Couverture Pornarina DENOEL Lunes d'encre

Pornarina, déviance et délivrance.

Pornarina est le premier roman de Raphaël Eymery, publié aux éditons DENOEL dans leur collection Lunes d’encre ce mois-ci. C’est un court roman comparé aux publications habituelles de cette collection, à peine moins de deux-cents pages, mais c’est surtout un roman atypique, accompagné d’une belle illustration de couverture réalisée par Aurélien Police.

Raphaël Eymery, d’abord nouvelliste chez Dreampress.com et La musardine, publie donc son premier roman , un récit subversif à l’univers singulier, pour vous donner une idée de son univers, l’auteur tient un blog : ici.

 

Pornarina : la grande jument émasculatrice.

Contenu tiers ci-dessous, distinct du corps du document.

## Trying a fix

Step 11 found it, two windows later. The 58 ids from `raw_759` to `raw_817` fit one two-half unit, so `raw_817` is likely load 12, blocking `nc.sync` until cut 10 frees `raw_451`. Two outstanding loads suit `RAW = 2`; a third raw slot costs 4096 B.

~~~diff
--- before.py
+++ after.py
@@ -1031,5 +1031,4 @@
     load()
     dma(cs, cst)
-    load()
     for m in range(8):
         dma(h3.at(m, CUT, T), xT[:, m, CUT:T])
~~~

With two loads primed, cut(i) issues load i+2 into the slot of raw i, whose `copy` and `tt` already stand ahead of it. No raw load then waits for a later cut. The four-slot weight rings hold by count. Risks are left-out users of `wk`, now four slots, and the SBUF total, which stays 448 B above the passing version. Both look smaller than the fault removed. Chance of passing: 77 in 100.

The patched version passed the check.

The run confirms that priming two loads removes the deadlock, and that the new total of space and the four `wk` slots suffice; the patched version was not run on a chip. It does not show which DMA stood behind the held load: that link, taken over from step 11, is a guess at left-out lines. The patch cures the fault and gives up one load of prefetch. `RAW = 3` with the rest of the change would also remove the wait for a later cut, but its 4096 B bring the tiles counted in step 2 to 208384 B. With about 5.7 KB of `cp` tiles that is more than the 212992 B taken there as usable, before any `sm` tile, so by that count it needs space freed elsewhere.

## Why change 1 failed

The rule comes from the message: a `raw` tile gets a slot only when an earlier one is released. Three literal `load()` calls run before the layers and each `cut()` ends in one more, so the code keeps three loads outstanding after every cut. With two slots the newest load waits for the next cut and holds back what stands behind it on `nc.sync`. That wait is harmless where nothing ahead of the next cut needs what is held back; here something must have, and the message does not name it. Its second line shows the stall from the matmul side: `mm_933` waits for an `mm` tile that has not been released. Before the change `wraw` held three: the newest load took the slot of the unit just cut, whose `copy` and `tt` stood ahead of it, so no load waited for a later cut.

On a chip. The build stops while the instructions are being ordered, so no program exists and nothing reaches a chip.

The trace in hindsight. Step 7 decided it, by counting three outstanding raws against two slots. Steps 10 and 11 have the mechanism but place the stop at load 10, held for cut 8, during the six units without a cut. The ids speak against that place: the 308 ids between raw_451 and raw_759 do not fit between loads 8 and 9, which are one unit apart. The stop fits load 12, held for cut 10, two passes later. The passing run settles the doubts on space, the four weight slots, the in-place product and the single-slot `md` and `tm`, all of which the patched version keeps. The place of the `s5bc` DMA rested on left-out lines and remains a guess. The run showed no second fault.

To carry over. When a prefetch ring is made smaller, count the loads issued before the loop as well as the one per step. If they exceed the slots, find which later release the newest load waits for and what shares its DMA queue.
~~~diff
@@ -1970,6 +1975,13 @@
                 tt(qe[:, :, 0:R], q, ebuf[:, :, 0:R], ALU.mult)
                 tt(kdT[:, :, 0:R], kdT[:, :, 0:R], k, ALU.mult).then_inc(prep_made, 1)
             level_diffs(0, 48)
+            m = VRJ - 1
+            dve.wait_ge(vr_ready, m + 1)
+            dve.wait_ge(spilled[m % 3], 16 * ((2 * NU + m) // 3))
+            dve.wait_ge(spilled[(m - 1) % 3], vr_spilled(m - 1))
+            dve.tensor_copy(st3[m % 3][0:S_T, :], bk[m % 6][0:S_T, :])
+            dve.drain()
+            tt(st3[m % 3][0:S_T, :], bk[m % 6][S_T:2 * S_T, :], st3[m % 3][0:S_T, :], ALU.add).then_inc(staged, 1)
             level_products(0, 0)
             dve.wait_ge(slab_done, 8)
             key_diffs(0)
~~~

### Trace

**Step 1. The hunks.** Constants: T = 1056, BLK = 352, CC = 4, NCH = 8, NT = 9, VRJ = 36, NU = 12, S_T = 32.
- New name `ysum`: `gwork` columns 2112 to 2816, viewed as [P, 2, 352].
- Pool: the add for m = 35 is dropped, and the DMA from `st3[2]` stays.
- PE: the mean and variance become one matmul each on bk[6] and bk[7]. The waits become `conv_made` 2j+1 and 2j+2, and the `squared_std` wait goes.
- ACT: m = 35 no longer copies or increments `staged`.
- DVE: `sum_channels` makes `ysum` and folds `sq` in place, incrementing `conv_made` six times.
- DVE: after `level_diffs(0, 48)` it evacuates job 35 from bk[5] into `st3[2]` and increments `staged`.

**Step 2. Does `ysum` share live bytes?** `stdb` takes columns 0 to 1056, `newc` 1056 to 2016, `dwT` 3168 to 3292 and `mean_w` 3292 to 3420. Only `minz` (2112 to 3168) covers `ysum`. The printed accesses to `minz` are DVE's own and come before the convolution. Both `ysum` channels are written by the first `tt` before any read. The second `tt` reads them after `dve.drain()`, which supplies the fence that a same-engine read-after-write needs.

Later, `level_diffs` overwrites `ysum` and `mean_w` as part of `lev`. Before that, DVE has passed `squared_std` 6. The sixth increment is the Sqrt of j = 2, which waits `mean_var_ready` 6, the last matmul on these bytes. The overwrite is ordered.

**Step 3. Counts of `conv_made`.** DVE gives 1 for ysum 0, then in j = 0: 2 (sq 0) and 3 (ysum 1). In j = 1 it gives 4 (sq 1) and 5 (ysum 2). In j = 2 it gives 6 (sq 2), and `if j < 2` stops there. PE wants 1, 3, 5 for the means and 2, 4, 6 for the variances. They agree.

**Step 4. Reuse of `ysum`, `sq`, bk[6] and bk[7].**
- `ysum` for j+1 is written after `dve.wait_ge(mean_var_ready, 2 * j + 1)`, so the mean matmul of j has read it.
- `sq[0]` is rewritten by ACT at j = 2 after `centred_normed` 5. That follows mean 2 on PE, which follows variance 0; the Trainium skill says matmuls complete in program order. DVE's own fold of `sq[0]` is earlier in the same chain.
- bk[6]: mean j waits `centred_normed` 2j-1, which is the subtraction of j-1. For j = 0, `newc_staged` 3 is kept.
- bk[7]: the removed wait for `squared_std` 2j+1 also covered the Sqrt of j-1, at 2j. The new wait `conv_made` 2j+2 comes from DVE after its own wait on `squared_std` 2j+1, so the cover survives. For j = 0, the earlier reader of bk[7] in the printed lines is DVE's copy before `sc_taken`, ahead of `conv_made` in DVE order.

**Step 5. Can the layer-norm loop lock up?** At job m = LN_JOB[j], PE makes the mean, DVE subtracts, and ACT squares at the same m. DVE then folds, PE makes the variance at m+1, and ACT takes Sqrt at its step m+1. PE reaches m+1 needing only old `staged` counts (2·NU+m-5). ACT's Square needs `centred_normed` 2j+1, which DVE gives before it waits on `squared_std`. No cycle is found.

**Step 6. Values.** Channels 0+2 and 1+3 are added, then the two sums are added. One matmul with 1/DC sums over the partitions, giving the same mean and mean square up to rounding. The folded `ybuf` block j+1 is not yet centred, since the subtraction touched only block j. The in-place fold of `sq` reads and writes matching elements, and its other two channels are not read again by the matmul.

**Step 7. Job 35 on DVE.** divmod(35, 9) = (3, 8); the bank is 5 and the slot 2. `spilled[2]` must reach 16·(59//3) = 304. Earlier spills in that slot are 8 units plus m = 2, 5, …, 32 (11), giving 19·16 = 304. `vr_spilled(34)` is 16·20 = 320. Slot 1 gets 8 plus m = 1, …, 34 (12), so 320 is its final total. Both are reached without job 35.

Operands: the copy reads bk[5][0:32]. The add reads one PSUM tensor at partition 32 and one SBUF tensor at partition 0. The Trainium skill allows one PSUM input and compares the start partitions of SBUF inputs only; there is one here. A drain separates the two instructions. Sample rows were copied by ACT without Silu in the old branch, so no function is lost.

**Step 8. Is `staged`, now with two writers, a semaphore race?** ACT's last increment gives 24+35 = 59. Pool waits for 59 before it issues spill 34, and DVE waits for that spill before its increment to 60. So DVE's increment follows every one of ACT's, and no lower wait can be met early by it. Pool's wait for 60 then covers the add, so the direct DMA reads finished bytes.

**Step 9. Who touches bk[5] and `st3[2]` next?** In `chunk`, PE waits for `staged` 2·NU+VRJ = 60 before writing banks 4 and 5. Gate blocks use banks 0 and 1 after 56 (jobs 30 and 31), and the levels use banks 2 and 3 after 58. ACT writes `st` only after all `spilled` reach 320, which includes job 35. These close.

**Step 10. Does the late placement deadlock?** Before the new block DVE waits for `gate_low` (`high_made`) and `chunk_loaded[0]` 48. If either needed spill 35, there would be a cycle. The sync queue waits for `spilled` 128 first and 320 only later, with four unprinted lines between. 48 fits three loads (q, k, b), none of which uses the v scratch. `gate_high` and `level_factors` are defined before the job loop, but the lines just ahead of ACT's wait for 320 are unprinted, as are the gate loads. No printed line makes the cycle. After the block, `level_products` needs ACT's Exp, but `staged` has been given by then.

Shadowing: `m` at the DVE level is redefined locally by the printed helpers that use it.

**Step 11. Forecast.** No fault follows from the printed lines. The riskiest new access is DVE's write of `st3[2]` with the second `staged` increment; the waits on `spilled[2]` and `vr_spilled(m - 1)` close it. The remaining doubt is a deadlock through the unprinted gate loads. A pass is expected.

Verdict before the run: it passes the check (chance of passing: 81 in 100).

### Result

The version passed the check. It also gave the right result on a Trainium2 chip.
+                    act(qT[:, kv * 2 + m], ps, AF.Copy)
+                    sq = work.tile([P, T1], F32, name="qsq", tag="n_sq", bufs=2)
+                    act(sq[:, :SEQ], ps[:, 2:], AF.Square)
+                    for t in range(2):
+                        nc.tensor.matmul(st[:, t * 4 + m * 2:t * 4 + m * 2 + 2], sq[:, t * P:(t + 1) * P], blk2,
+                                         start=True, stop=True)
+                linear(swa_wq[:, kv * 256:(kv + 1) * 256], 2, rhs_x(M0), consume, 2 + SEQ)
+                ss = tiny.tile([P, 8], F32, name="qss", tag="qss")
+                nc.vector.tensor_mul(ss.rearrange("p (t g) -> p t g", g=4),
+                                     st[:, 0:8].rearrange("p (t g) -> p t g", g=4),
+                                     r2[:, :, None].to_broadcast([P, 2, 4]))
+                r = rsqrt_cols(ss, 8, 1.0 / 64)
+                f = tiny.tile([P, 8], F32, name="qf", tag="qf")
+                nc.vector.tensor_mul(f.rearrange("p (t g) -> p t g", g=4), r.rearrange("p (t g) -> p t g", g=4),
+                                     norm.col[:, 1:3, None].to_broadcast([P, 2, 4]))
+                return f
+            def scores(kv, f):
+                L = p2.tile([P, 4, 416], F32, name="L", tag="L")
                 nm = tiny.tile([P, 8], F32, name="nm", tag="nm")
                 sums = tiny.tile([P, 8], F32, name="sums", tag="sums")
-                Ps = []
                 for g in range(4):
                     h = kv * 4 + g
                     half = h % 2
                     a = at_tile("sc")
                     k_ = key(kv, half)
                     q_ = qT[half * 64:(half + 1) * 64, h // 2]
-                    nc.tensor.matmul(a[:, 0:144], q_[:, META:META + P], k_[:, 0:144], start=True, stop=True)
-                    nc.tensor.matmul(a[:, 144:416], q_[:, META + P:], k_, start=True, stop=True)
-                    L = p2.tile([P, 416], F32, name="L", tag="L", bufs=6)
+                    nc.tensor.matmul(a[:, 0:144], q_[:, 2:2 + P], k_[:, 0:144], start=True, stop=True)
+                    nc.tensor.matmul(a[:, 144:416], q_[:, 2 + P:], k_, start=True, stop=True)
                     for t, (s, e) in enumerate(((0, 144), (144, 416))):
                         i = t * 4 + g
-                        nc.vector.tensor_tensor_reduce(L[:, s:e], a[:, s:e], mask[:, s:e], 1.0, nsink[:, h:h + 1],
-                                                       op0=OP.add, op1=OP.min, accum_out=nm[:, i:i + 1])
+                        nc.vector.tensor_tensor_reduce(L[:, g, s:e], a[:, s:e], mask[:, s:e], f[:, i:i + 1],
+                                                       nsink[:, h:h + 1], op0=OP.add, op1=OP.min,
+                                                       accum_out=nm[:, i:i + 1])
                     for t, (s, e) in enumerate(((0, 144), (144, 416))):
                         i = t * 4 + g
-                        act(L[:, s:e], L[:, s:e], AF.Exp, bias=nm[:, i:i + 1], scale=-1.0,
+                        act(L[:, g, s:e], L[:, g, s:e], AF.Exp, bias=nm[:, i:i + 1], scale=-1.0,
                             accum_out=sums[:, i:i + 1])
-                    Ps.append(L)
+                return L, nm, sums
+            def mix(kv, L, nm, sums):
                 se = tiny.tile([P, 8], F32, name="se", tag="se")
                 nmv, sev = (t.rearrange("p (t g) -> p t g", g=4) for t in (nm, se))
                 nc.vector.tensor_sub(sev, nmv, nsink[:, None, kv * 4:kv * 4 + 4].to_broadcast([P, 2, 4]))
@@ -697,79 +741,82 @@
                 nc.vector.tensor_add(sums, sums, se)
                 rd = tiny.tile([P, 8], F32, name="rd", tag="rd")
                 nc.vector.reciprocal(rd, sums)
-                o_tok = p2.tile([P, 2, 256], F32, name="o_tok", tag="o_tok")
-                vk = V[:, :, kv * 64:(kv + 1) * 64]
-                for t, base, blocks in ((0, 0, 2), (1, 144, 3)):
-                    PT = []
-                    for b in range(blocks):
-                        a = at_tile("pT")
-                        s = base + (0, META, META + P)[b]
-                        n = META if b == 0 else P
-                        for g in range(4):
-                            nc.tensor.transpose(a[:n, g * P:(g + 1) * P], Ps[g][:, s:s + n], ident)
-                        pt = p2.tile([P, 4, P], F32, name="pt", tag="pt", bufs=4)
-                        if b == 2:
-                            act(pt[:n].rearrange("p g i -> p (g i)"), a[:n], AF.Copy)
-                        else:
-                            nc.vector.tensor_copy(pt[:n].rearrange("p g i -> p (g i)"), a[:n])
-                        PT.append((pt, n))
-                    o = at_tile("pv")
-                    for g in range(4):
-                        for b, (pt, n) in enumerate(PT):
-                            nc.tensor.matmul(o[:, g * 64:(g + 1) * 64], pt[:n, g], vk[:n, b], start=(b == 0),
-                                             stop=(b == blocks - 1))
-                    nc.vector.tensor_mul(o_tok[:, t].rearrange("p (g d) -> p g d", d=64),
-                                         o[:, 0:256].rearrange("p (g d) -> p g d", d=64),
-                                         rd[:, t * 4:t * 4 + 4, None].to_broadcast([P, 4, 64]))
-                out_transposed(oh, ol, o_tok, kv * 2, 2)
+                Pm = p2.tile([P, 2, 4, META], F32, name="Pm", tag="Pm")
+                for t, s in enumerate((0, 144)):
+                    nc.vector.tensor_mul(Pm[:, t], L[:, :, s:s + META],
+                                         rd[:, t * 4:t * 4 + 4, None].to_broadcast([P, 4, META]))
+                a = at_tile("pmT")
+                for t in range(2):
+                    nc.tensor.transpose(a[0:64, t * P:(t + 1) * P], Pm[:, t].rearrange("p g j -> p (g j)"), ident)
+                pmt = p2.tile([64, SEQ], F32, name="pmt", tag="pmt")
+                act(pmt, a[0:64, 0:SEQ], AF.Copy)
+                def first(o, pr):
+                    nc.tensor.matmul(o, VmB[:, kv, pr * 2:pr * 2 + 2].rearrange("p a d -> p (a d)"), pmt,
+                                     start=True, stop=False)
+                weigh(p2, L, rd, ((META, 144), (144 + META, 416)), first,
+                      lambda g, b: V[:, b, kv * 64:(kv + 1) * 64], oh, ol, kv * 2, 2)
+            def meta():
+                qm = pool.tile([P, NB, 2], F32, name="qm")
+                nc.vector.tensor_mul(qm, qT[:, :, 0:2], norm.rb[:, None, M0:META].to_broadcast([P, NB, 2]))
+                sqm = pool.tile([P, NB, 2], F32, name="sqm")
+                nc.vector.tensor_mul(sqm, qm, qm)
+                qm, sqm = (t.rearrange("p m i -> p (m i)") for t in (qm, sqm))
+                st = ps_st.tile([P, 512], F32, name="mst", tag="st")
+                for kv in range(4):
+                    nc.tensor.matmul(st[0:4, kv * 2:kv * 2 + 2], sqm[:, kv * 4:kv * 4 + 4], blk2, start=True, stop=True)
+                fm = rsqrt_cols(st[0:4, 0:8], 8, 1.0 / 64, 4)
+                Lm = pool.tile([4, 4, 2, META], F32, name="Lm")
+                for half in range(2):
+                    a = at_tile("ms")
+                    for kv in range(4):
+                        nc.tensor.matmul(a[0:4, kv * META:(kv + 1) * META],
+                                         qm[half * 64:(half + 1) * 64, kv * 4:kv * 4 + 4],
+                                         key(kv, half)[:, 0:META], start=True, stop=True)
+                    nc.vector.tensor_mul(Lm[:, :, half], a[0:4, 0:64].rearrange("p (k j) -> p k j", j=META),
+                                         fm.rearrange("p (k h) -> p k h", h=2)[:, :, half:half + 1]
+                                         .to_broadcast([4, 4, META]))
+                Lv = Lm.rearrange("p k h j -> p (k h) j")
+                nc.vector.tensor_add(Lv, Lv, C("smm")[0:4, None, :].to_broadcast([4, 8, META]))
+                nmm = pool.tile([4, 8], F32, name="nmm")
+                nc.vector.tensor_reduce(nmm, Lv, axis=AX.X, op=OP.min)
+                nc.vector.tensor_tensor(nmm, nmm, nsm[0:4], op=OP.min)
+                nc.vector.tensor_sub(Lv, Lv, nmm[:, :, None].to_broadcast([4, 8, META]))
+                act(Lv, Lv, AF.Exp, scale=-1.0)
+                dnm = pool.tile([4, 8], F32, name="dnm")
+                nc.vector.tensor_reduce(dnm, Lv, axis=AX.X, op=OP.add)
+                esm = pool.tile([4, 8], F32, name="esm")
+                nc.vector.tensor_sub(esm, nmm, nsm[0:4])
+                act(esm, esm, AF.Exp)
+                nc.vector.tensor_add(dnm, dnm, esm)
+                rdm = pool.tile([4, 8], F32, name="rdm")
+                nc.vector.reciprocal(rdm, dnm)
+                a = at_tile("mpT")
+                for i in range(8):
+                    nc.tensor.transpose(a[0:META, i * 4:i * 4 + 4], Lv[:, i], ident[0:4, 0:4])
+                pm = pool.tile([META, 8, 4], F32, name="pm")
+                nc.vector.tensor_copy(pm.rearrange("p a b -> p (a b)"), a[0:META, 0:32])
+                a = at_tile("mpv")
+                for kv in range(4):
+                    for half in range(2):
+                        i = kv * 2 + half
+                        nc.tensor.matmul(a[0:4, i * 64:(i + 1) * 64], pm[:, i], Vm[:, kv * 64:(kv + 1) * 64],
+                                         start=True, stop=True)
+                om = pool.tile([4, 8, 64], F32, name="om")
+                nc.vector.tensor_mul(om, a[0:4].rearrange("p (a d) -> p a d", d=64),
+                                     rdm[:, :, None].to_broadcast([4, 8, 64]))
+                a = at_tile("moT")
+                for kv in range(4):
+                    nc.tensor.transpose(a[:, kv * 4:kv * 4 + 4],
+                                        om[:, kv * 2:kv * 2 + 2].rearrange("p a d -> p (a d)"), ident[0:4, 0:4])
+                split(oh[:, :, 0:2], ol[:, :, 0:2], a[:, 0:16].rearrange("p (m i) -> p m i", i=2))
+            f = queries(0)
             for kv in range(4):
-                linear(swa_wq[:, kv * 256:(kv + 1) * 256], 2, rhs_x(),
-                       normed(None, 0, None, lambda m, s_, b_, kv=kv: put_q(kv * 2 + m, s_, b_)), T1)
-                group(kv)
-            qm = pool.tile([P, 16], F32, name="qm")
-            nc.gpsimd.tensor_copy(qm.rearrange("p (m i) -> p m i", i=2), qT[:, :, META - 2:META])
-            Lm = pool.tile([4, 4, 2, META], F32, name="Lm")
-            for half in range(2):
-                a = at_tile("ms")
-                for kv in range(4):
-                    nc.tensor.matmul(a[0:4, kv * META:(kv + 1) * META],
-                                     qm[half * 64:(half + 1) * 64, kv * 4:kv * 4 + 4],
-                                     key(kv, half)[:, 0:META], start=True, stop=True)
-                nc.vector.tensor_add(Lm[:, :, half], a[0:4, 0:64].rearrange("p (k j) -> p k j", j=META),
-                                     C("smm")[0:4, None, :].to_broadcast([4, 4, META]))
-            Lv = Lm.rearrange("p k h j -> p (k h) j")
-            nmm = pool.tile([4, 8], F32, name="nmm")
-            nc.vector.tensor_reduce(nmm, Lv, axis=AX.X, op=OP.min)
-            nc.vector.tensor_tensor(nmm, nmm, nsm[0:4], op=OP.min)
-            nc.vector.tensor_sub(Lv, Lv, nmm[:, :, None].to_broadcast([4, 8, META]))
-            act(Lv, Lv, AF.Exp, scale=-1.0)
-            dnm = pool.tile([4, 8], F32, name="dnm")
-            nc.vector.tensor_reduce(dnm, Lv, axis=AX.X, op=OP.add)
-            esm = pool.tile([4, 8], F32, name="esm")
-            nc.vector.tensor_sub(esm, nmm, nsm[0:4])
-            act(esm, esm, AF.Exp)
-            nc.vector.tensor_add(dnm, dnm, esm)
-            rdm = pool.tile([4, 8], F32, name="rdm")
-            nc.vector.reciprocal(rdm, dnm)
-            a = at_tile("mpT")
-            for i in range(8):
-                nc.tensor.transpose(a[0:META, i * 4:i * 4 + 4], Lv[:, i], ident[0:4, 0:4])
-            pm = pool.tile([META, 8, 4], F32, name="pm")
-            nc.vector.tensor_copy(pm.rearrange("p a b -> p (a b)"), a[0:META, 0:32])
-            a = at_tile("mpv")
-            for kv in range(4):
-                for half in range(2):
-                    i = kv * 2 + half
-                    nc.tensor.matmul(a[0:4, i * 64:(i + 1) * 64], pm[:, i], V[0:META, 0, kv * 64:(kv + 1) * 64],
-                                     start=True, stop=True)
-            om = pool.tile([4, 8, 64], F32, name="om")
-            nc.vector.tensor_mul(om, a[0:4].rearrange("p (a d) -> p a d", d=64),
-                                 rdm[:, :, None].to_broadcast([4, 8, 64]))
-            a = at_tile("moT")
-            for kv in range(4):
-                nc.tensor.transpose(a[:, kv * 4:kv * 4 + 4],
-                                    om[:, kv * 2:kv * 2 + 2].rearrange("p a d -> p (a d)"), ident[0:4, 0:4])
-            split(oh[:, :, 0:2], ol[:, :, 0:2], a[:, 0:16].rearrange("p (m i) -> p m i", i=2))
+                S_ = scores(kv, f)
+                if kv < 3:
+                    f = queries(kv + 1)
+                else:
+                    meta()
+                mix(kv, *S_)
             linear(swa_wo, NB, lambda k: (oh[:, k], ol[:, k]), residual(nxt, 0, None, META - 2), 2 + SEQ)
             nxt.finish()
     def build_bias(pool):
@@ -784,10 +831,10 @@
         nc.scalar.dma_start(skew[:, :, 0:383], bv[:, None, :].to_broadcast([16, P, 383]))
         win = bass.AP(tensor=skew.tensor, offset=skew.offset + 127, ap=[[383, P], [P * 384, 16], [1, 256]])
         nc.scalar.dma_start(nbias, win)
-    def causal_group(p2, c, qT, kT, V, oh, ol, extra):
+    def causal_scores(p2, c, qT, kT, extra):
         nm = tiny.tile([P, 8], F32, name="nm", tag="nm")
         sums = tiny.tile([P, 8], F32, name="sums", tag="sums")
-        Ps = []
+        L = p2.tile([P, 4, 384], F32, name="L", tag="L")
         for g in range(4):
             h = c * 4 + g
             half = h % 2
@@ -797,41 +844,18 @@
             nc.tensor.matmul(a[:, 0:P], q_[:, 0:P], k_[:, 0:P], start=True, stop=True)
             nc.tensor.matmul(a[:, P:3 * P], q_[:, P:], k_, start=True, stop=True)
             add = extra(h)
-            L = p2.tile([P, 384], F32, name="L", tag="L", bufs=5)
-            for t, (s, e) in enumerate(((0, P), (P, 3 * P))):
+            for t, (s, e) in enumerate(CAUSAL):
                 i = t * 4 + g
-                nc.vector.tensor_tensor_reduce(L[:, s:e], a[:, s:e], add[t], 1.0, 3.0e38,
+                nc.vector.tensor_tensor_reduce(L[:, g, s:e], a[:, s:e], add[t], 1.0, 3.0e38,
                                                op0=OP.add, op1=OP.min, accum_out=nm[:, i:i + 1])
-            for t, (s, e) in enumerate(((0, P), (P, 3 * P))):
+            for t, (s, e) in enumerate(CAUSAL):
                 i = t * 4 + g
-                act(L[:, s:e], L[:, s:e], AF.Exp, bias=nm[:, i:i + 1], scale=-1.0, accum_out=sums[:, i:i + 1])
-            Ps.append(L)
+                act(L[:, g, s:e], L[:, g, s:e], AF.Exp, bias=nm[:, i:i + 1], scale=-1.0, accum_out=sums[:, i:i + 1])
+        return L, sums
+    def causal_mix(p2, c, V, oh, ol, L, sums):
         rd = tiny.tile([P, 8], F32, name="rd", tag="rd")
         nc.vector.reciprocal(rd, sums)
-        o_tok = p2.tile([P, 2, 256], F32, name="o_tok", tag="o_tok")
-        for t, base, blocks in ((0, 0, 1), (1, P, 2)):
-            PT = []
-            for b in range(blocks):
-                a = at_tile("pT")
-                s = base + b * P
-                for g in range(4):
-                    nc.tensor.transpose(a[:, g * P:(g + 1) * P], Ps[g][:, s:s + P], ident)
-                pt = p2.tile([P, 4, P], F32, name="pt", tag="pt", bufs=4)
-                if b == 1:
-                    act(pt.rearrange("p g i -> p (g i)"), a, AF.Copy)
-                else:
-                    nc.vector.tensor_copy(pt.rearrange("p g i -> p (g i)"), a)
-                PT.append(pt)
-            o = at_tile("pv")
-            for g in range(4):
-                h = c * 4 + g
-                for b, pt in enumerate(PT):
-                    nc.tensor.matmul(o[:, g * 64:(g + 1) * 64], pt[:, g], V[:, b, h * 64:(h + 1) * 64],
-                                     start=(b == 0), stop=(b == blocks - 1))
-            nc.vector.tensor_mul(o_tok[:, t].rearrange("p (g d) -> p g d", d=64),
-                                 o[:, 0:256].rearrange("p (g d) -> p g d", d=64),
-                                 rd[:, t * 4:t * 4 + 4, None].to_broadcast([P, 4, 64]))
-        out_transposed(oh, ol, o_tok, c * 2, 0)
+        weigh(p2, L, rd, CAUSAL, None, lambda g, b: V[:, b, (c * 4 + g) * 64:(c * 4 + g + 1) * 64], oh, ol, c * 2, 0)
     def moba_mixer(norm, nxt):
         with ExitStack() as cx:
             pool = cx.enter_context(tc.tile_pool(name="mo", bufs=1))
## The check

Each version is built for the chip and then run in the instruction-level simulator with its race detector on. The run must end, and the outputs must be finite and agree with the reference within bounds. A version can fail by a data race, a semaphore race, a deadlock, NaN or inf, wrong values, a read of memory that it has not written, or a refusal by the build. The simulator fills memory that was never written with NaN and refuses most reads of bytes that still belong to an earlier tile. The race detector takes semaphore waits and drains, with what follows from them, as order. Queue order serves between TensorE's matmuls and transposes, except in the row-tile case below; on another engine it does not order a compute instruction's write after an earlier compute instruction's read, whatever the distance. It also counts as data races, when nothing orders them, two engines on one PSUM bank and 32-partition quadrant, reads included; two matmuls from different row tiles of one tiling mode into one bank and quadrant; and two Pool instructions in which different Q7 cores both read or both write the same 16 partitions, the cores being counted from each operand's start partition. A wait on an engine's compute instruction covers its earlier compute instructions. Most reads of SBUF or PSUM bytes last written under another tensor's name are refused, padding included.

Pornirana parcourt l’Europe depuis des décennies, au gré de ses déambulations elle émascule ses victimes. Méconnue, elle est pourtant l’objet de fantasmes et d’études d’une communauté : les pornarinologues. La-prostituée-à-la-tête-de-cheval compte plusieurs dizaines de victimes délaissées dans son sillage l’entrejambe sanguinolente (je vous laisse imaginer l’intérêt de la tête de cheval pour cette pratique). L’un des plus éminents des pornarinologues est le Dr Blažek, Franz Blažek, éminent tératologue — science des montres et des anomalies congénitales ou héréditaires —, il poursuit depuis des années à Pornarina. Il vit dans son château avec sa fille adoptive, Antonie, qu’il a éduquée et formée en vue de l’aider dans sa traque. Mais pour la jeune femme, sa rencontre avec un autre pornarinologue, Fell (certains auront peut-être la référence), à Florence va changer sa vie.

 

Les K de Franz et son château.

Le Dr Franz Blažek est un vieil homme qui a toujours nourri une fascination morbide pour les monstres, les phénomènes de foire et autres joyeusetés de la nature. Il est obsédé par Pornarina, comme tous ses collègues pornarinologues, sous couvert de recherches scientifiques, il  se nourrit de fantasmes liés à la tueuse en série, rêve d’être pris par elle. Sa fascination pour les monstruosités vient de sa plus tendre enfance, rejeton de sœurs siamoises, il a trempé dedans depuis le plus jeune âge. Antonie, qu’il a recueillie est elle aussi affublée de caractéristiques particulières, filiforme, émaciée, décharnée, elle est capable de se contorsionner dans des positions folles. Véritable arme de guerre, une Kunoichi formée par le docteur, elle lui voue une admiration presque sans faille. Mais lorsqu’elle se mettra en traque de Pornarina, pour le compte de son père adoptif, elle se rendra vite compte que les pornarinologues et son père ne sont pas tout à fait sains. Ils forment en réalité une communauté vieillissante et mysogine. À côté de ce duo, gravitent des personnages secondaires tous plus bizarres les uns que les autres, des serviteurs lugubres : Martha, Carel et les pornarinlogues pervers. Le château du Dr est lui aussi un personnage à part entière du roman, les personnages évoluent dans ce milieu façonné par les envies, les fantasmes et les collections macabres de Franz.

 

Fascination morbide.

La mort, le sexe et la déviance transpirent des pages. L’auteur explore la psyché de ceux qui ont une fascination pour la mort, les déviances et les monstruosités. Pornarina se dresse en créature mystique, chacun y va de sa théorie, expiation par l’émasculation pour certains, déesse vengeresse pour d’autres. Le lecteur pourra se faire son propre avis, car Raphaël Eymery ne cesse de nous faire courir après cette chimère au fil des pages. Il s’en amuse et je suis sûr qu’il y a pris du plaisir ! C’est un roman qui est bourré de références, truffé même, un peu trop parfois. Je ne vais pas prétendre toutes les avoir, mais certaines font sourire, d’autres sont plus pertinentes. Hannibal Lecter, Nietzsche et son dragon, la famille Adams… La couleur jaune y tient une place particulière, en écho au Roi en jaune popularisé par la série True detective (avec pour première référence le mythe de cthulhu), où les enquêteurs poursuivent aussi une chimère et leurs propres démons. Le détective du 221B Baker Street est présent lui aussi, au gré d’interludes et en guise d’introduction, il n’apparait pas sous son meilleur jour, mais sa présence originale réalise un souhait de son créateur :

“Mariez-le, assassinez-le, disposez de lui comme bon vous semble” Sir Arthur Conan Doyle, à propos de Sherlock Holmes.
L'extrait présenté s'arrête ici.